◆ **DIRECTIONS**: Take every line containing "about" out of the records.

◆ **DATA TO EXAMINE**:

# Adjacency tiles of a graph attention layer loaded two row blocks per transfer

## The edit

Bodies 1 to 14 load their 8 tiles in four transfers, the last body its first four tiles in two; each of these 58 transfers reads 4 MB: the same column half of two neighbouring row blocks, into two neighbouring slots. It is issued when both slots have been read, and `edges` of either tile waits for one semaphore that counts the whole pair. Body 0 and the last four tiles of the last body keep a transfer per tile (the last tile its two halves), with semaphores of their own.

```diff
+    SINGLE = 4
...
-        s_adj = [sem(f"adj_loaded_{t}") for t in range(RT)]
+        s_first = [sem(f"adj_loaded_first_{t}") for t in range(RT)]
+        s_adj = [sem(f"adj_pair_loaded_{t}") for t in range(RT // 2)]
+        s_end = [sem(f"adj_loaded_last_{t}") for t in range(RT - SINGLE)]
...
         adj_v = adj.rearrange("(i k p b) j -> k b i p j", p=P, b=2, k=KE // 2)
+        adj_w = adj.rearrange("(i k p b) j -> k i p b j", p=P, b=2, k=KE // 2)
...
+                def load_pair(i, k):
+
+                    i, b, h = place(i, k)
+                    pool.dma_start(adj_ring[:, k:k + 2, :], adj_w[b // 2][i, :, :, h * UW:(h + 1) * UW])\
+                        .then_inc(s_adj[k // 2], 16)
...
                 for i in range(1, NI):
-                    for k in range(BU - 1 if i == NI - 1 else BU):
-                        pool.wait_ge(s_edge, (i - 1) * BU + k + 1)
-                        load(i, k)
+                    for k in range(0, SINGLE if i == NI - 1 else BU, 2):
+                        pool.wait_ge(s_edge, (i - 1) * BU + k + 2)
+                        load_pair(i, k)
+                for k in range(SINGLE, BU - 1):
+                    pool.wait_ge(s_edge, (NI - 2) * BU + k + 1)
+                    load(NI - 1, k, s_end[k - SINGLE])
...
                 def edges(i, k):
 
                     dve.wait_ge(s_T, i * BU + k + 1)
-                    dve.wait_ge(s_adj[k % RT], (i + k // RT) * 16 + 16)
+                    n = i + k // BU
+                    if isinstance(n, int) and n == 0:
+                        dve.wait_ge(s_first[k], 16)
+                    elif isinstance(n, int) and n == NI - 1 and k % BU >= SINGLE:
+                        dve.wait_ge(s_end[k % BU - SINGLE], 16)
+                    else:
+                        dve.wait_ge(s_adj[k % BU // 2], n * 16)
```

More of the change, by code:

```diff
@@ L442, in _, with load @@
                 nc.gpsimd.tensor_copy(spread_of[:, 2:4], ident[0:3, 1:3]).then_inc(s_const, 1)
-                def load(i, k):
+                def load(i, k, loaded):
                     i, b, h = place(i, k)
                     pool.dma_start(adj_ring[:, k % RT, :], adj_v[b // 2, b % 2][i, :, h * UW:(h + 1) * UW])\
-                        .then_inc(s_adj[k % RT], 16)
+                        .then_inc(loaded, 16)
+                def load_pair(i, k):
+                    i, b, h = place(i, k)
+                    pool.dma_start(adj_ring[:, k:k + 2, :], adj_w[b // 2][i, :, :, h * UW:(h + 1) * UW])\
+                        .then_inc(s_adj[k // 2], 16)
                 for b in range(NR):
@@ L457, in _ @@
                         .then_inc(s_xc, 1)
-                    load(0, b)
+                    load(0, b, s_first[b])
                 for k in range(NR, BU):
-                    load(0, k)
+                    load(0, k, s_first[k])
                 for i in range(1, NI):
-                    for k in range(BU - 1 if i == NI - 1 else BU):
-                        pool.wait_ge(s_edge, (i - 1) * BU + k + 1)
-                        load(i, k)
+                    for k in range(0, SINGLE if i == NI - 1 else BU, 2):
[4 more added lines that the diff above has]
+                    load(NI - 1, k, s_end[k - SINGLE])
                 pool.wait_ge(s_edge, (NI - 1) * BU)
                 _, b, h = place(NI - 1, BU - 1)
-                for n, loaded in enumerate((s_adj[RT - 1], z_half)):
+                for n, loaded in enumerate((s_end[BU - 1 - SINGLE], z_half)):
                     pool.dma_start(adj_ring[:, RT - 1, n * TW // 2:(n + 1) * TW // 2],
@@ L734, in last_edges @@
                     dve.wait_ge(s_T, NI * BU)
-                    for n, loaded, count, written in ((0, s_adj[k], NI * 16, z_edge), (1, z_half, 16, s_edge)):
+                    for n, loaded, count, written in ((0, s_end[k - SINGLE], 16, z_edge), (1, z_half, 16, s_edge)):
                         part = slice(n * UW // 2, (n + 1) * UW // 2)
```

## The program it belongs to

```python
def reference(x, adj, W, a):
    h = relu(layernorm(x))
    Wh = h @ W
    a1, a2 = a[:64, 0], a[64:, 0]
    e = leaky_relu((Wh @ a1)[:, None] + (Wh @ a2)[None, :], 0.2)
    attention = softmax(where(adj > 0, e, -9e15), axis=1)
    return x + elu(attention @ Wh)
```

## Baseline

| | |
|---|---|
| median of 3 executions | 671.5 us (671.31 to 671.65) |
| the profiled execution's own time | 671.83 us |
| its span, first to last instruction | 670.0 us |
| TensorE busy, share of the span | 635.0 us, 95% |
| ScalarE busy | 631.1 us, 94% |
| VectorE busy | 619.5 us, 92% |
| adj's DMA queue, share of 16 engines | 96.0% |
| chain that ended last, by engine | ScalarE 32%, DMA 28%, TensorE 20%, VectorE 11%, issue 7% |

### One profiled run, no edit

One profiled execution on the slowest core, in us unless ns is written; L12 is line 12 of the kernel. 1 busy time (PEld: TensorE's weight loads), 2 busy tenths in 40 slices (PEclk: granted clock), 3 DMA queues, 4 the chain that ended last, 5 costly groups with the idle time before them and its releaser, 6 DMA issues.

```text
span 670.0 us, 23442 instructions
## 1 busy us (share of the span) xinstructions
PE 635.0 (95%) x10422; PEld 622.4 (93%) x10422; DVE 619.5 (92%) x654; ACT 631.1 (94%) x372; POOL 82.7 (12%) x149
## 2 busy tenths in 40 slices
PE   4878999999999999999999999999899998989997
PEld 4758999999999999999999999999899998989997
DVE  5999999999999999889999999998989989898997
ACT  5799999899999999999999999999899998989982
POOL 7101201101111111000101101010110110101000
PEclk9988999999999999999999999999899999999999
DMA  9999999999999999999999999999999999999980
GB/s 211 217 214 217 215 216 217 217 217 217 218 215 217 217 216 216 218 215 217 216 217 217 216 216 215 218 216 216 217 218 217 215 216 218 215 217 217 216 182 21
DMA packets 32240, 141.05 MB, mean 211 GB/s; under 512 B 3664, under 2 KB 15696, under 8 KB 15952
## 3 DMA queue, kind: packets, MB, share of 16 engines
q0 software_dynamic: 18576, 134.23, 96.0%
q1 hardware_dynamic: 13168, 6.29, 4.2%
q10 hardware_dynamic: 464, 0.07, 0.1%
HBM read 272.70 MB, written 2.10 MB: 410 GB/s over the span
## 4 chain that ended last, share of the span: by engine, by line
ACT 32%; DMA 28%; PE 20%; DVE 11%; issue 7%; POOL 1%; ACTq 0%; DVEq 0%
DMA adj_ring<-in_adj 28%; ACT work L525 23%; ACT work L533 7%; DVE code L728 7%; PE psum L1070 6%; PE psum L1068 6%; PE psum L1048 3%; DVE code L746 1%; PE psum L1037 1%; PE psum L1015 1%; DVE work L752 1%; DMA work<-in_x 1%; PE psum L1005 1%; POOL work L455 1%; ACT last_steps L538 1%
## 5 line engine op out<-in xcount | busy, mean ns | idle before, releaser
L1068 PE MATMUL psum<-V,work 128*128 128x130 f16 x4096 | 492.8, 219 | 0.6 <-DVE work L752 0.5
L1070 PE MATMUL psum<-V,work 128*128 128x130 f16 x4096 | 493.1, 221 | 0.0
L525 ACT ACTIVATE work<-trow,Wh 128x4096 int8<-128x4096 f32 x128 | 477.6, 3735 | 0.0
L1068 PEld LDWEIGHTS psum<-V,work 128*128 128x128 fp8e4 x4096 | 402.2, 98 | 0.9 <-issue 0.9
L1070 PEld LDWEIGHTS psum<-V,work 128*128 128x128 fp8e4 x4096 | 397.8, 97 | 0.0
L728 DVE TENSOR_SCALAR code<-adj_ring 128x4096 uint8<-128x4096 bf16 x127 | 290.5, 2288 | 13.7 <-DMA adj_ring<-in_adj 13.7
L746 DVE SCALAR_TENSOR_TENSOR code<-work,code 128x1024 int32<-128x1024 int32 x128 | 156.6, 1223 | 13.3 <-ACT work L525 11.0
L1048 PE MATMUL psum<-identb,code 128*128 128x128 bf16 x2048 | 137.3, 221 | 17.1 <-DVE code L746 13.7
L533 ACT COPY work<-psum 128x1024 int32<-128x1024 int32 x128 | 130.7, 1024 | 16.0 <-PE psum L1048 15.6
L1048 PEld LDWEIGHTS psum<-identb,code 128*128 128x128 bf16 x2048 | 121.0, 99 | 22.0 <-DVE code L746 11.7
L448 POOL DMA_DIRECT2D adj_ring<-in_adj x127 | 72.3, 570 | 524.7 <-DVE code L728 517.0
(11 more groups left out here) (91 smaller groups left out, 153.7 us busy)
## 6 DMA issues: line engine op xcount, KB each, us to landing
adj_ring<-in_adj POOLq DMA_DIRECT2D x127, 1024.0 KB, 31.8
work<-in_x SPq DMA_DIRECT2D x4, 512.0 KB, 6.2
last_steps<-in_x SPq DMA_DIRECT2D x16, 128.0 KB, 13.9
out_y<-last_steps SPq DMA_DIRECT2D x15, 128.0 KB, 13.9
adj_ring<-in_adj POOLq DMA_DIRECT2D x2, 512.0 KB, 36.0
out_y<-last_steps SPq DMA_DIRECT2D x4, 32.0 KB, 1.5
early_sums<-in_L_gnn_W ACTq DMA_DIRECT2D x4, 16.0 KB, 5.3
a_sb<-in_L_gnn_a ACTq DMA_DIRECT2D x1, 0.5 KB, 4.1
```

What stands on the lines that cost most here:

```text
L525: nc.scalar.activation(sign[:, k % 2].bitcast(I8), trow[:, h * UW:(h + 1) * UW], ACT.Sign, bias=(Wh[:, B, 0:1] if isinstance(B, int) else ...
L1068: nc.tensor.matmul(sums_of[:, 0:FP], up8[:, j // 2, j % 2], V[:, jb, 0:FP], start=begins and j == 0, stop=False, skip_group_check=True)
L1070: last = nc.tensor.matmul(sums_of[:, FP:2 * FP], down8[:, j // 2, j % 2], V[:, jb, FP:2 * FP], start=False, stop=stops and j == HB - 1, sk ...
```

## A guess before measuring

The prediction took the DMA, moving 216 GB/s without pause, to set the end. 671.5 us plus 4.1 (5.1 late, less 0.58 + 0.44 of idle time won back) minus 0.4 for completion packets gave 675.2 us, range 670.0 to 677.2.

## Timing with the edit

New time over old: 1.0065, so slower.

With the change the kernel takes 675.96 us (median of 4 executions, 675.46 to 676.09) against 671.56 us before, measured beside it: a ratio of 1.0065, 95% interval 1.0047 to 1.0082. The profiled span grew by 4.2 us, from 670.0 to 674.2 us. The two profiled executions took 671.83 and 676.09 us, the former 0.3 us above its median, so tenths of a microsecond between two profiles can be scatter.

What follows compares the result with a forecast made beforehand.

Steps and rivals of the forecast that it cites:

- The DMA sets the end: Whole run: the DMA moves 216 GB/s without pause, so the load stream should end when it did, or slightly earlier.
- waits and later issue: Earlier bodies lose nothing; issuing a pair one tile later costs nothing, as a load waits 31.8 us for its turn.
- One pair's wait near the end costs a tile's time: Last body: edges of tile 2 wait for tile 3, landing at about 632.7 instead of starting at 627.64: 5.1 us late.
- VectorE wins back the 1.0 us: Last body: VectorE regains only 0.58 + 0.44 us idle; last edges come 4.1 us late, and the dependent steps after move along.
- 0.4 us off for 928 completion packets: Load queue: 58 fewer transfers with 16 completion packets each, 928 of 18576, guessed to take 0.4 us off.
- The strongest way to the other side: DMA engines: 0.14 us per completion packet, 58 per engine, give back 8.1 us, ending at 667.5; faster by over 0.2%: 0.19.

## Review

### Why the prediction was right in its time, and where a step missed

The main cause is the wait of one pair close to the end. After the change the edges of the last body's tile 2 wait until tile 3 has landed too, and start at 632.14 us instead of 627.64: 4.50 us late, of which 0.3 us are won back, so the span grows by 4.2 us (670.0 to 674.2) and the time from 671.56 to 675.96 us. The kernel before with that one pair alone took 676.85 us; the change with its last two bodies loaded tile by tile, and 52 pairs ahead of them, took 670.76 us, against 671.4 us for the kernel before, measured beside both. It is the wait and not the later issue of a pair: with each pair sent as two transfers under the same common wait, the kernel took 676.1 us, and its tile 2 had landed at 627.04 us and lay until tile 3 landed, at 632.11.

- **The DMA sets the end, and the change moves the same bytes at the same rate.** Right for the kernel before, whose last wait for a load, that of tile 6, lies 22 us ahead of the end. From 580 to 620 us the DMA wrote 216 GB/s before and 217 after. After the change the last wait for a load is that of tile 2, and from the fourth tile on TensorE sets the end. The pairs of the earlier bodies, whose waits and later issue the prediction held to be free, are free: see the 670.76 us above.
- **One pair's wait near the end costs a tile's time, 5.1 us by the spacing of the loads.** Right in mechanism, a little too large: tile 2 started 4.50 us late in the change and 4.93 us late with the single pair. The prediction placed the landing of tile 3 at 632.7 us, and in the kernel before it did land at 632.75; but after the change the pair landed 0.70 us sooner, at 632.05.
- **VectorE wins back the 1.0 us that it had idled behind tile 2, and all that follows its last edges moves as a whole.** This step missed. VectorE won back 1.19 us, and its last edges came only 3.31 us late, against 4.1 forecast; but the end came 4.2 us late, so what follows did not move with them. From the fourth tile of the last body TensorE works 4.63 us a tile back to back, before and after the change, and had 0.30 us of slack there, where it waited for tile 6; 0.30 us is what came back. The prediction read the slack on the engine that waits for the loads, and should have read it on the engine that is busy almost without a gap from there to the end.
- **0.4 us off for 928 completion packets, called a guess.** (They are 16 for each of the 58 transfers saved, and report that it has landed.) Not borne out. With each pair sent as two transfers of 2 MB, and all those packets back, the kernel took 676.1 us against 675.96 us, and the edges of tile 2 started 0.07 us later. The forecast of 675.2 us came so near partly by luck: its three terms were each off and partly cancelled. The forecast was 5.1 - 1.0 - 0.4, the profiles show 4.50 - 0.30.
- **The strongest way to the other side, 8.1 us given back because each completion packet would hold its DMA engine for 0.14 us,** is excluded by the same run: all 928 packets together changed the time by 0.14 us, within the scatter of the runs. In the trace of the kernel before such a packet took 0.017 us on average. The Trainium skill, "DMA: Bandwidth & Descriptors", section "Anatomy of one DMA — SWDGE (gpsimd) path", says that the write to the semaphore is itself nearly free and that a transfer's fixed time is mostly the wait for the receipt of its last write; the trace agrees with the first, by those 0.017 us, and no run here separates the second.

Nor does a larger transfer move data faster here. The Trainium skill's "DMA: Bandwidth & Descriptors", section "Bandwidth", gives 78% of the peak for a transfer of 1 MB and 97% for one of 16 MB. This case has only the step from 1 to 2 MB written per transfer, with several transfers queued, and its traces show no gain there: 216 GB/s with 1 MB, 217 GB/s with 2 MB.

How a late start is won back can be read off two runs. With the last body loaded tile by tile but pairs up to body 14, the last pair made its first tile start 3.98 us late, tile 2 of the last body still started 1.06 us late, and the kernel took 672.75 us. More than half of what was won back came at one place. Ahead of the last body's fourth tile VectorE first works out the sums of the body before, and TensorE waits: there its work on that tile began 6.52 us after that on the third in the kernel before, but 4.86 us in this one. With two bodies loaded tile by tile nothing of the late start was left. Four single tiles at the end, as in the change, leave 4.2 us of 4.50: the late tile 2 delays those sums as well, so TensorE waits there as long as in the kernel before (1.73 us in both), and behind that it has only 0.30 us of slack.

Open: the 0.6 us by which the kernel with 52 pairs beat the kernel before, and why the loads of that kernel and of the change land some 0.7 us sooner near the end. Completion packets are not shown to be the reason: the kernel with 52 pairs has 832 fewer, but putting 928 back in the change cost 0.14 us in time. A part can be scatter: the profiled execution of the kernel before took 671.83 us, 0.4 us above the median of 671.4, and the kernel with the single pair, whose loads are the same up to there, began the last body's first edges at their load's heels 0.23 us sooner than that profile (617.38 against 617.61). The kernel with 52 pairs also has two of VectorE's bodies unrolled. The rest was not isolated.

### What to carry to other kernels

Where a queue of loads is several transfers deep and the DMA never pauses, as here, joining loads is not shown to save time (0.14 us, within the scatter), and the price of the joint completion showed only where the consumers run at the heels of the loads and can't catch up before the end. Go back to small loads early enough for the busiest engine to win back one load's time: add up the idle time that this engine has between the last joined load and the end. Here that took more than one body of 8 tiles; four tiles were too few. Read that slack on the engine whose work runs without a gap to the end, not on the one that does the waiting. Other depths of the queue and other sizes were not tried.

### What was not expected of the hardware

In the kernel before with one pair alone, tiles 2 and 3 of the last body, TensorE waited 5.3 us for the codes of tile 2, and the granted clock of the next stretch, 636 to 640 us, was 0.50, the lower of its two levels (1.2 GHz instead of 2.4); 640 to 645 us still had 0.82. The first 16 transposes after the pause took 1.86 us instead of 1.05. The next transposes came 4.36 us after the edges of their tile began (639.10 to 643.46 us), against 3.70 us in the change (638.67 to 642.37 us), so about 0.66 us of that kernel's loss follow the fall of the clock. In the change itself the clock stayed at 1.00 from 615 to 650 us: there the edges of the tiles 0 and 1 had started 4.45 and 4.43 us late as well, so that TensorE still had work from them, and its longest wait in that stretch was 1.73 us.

◆ **RESULT OF THE TASK**:
- One pair's wait near the end costs a tile's time: Last body: edges of tile 2 wait for tile 3, landing at about 632.7 instead of starting at 627.64: 5.1 us late.
In the kernel before with one pair alone, tiles 2 and 3 of the last body, TensorE waited 5.3 us for the codes of tile 2, and the granted clock of the next stretch, 636 to 640 us, was 0.50, the lower of its two levels (1.2 GHz instead of 2.4); 640 to 645 us still had 0.82. The first 16 transposes after the pause took 1.86 us instead of 1.05. The next transposes came 4.36 us after the edges of their tile began (639.10 to 643.46 us), against 3.70 us in the change (638.67 to 642.37 us), so about 0.66 us of that kernel's loss follow the fall of the clock. In the change itself the clock stayed at 1.00 from 615 to 650 us: there the edges of the tiles 0 and 1 had started 4.45 and 4.43 us late as well, so that TensorE still had work from them, and its longest wait in that stretch was 1.73 us.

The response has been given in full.